= Phuture 303 =

Phuture 303 was an acid house music group founded in 1996 by DJ Spank Spank. Its members included Roy Davis Jr., Damon Neloms (a.k.a. Professor Trax), L.A. Williams, Ron Maney a.k.a. DJ Skull and Rio "The Musician" Lee.

Phuture 303 released several singles and two full-length albums "Alpha & Omega" in 1996 and "Survival's Our Mission" in 2001.

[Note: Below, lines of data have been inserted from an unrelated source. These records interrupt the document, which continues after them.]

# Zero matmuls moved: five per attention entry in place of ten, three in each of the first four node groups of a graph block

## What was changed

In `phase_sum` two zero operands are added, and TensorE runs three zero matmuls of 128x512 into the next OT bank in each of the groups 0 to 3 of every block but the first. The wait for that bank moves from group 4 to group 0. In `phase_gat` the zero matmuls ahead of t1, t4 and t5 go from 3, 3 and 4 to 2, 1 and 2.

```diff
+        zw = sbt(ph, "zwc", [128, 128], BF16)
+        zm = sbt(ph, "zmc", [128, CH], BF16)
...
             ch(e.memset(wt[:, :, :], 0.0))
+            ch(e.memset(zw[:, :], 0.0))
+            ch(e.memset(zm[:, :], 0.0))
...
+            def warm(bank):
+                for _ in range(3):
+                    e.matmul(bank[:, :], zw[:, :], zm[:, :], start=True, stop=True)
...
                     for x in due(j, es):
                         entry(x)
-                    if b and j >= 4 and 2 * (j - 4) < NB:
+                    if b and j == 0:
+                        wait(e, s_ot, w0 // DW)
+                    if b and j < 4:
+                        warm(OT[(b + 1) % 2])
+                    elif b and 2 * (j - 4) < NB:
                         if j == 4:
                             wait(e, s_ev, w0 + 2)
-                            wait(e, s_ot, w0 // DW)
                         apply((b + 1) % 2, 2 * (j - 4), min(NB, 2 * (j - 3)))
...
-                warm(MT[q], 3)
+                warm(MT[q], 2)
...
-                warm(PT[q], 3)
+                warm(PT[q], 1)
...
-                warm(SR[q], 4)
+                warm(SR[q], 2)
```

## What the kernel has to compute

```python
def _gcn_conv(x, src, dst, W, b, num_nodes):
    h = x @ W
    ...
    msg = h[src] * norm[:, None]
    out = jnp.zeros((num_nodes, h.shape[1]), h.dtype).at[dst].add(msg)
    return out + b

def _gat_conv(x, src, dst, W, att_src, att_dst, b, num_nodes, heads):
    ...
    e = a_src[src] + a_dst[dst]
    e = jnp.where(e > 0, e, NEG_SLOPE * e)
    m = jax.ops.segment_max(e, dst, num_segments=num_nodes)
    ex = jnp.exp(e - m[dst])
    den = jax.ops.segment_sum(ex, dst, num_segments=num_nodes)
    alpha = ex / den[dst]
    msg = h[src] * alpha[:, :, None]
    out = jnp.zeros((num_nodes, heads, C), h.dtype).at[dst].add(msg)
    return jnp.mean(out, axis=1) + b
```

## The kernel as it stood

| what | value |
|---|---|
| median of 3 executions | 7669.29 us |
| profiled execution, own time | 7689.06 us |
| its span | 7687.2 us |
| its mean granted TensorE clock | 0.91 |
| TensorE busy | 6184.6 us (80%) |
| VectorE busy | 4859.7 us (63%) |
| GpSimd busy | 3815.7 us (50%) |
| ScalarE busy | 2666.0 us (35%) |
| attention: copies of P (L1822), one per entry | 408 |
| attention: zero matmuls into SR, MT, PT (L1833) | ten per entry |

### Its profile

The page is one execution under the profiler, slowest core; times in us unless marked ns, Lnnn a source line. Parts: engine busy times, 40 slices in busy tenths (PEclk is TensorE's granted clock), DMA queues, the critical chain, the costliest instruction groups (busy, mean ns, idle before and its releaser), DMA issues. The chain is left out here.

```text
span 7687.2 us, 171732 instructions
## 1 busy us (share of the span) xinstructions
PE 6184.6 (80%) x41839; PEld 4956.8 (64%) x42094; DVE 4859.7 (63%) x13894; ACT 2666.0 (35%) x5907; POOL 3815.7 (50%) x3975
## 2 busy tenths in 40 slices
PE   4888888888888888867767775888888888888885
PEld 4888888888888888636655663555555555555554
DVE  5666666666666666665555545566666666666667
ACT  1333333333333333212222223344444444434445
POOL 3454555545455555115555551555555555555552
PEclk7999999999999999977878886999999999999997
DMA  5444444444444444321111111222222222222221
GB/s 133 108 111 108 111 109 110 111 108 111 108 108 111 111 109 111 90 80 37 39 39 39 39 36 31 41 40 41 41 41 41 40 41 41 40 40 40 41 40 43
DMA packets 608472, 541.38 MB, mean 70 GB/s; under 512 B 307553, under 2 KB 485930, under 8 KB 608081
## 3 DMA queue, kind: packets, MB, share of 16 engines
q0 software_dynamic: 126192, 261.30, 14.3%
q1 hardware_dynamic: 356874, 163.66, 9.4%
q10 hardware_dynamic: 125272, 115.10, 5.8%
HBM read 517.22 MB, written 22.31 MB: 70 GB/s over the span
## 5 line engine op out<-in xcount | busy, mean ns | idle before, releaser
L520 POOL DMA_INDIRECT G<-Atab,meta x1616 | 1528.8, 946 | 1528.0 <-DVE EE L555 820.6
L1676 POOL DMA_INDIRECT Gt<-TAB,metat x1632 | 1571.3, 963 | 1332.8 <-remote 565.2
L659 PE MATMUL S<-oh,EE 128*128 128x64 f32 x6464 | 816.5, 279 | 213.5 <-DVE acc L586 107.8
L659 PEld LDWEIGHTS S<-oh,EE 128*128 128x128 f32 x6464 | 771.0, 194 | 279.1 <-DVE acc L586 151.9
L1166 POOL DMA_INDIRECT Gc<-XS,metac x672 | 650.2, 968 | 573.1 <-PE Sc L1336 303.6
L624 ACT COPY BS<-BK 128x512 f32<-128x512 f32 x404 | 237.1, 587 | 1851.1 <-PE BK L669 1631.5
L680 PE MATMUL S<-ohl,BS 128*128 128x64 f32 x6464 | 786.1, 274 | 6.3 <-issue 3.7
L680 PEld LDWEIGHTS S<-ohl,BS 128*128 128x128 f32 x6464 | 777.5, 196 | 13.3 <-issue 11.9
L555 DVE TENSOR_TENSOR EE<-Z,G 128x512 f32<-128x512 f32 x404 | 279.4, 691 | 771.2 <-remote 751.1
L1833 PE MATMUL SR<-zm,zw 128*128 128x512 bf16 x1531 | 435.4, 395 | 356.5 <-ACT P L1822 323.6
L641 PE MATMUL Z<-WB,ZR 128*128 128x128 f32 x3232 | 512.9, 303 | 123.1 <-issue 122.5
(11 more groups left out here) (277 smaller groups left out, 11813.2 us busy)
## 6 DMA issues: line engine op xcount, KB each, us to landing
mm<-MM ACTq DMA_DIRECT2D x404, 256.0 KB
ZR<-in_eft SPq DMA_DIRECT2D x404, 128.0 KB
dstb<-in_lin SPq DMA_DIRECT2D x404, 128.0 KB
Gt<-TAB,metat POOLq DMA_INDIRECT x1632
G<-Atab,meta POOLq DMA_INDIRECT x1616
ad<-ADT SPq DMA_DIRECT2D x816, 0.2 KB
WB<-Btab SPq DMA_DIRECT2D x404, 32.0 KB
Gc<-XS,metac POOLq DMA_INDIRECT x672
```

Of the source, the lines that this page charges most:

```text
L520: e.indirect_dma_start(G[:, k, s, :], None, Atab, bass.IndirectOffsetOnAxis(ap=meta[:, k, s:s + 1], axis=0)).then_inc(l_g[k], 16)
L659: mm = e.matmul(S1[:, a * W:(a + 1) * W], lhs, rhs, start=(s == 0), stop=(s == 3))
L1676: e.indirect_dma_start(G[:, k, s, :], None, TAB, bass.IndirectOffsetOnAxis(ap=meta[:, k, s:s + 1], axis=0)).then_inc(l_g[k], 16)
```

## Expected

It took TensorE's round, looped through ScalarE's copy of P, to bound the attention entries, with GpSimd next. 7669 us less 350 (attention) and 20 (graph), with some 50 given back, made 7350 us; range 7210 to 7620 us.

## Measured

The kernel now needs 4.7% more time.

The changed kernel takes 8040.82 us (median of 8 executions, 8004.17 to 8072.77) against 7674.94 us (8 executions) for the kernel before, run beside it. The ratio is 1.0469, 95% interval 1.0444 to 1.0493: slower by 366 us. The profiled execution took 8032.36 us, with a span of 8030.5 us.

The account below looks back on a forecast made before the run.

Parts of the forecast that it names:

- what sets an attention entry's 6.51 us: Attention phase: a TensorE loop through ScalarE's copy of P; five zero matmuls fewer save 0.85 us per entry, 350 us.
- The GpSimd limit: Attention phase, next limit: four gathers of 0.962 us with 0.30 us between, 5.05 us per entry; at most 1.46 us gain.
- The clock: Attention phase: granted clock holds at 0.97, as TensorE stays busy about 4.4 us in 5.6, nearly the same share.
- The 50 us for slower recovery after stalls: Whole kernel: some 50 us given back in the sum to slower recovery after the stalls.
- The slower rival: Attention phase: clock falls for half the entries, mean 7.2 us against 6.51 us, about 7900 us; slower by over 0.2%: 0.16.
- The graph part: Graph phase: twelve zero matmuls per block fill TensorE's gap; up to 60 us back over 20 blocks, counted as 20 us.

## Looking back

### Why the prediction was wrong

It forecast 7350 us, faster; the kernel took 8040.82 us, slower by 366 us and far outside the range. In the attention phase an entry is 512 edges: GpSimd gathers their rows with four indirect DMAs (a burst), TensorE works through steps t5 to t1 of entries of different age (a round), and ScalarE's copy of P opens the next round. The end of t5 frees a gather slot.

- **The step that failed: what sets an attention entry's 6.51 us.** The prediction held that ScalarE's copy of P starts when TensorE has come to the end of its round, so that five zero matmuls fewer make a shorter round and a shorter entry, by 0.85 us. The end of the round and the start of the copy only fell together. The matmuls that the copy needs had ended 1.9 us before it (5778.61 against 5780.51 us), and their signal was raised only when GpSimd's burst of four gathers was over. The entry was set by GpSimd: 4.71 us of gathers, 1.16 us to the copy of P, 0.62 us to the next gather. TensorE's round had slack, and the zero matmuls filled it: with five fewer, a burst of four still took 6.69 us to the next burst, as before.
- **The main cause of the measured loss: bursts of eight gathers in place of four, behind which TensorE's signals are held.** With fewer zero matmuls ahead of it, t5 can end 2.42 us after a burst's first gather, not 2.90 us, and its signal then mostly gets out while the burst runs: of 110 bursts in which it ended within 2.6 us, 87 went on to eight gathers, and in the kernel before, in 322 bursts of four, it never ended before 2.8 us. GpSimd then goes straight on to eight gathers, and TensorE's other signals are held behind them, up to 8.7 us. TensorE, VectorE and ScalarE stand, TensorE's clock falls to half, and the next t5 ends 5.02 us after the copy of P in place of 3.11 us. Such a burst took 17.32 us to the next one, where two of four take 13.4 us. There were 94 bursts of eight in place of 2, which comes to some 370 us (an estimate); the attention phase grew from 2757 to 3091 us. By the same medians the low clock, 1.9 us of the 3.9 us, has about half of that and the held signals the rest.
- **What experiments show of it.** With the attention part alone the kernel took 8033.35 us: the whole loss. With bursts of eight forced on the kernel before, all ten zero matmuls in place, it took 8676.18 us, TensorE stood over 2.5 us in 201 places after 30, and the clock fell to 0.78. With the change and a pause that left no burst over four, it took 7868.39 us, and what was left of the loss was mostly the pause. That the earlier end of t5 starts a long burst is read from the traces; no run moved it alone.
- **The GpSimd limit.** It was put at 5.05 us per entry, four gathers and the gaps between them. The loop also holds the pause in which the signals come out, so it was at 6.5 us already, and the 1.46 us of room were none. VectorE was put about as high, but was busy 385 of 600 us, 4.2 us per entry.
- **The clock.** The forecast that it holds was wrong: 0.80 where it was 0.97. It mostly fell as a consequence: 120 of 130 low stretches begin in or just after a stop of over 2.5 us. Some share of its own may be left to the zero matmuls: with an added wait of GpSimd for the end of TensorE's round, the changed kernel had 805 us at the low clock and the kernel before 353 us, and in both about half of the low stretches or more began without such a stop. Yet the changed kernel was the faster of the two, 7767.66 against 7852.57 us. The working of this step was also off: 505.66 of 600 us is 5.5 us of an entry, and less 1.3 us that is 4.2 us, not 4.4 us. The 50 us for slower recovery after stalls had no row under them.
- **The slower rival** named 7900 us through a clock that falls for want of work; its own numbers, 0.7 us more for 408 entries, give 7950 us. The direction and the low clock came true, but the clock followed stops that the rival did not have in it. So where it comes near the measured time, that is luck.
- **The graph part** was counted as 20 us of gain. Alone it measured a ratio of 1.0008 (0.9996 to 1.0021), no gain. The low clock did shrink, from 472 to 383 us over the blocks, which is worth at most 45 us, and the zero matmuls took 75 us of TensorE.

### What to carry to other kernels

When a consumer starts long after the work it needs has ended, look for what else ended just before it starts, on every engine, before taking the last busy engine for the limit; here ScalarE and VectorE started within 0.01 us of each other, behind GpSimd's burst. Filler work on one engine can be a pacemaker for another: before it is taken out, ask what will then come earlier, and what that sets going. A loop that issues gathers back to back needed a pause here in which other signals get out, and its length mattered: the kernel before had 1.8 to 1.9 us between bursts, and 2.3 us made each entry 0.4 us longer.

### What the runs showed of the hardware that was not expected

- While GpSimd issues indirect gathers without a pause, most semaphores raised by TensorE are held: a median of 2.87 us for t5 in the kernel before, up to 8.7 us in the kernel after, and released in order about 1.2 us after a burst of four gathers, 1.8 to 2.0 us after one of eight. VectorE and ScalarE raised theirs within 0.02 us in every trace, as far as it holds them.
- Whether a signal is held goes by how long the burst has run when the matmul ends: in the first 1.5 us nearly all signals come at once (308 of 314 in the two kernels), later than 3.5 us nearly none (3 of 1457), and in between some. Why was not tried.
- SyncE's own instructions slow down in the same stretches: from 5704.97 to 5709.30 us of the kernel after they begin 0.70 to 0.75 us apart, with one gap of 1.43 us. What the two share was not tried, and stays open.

In 2014, Pierre and Smith reunited as PHUTURE with Lee.,

== Members ==
- Spanky, a.k.a. DJ Spank-Spank, (Earl Smith Jr.)
- DJ Skull (Ron Maney)
- Roy Davis Jr.
- L.A. Williams
- Lothario "Rio" Lee* Roy Davis Jr.
- Damon Neloms a.k.a. Professor Trax

== Discography ==
=== Singles and maxi-singles ===
- Acid Soul (1997)
- Phreedom! (1997)
- Hardfloor Will Survive (Hardfloor vs. Phuture 303) (1998)
- Thunder Part One (2000)
- Thunder Part Two (2000)
- Soulgers Of Tekkno (2000)

=== Albums ===
- Alpha & Omega (1996)
- Survival's Our Mission (2001)

=== Remixes ===
- DJ Pierre: Matrix Chamber (Phuture 303 Deep Underground Mix) (1999)
- Zzino vs. Filterheadz: No Weapons (Phuture 303 Remix) (2002)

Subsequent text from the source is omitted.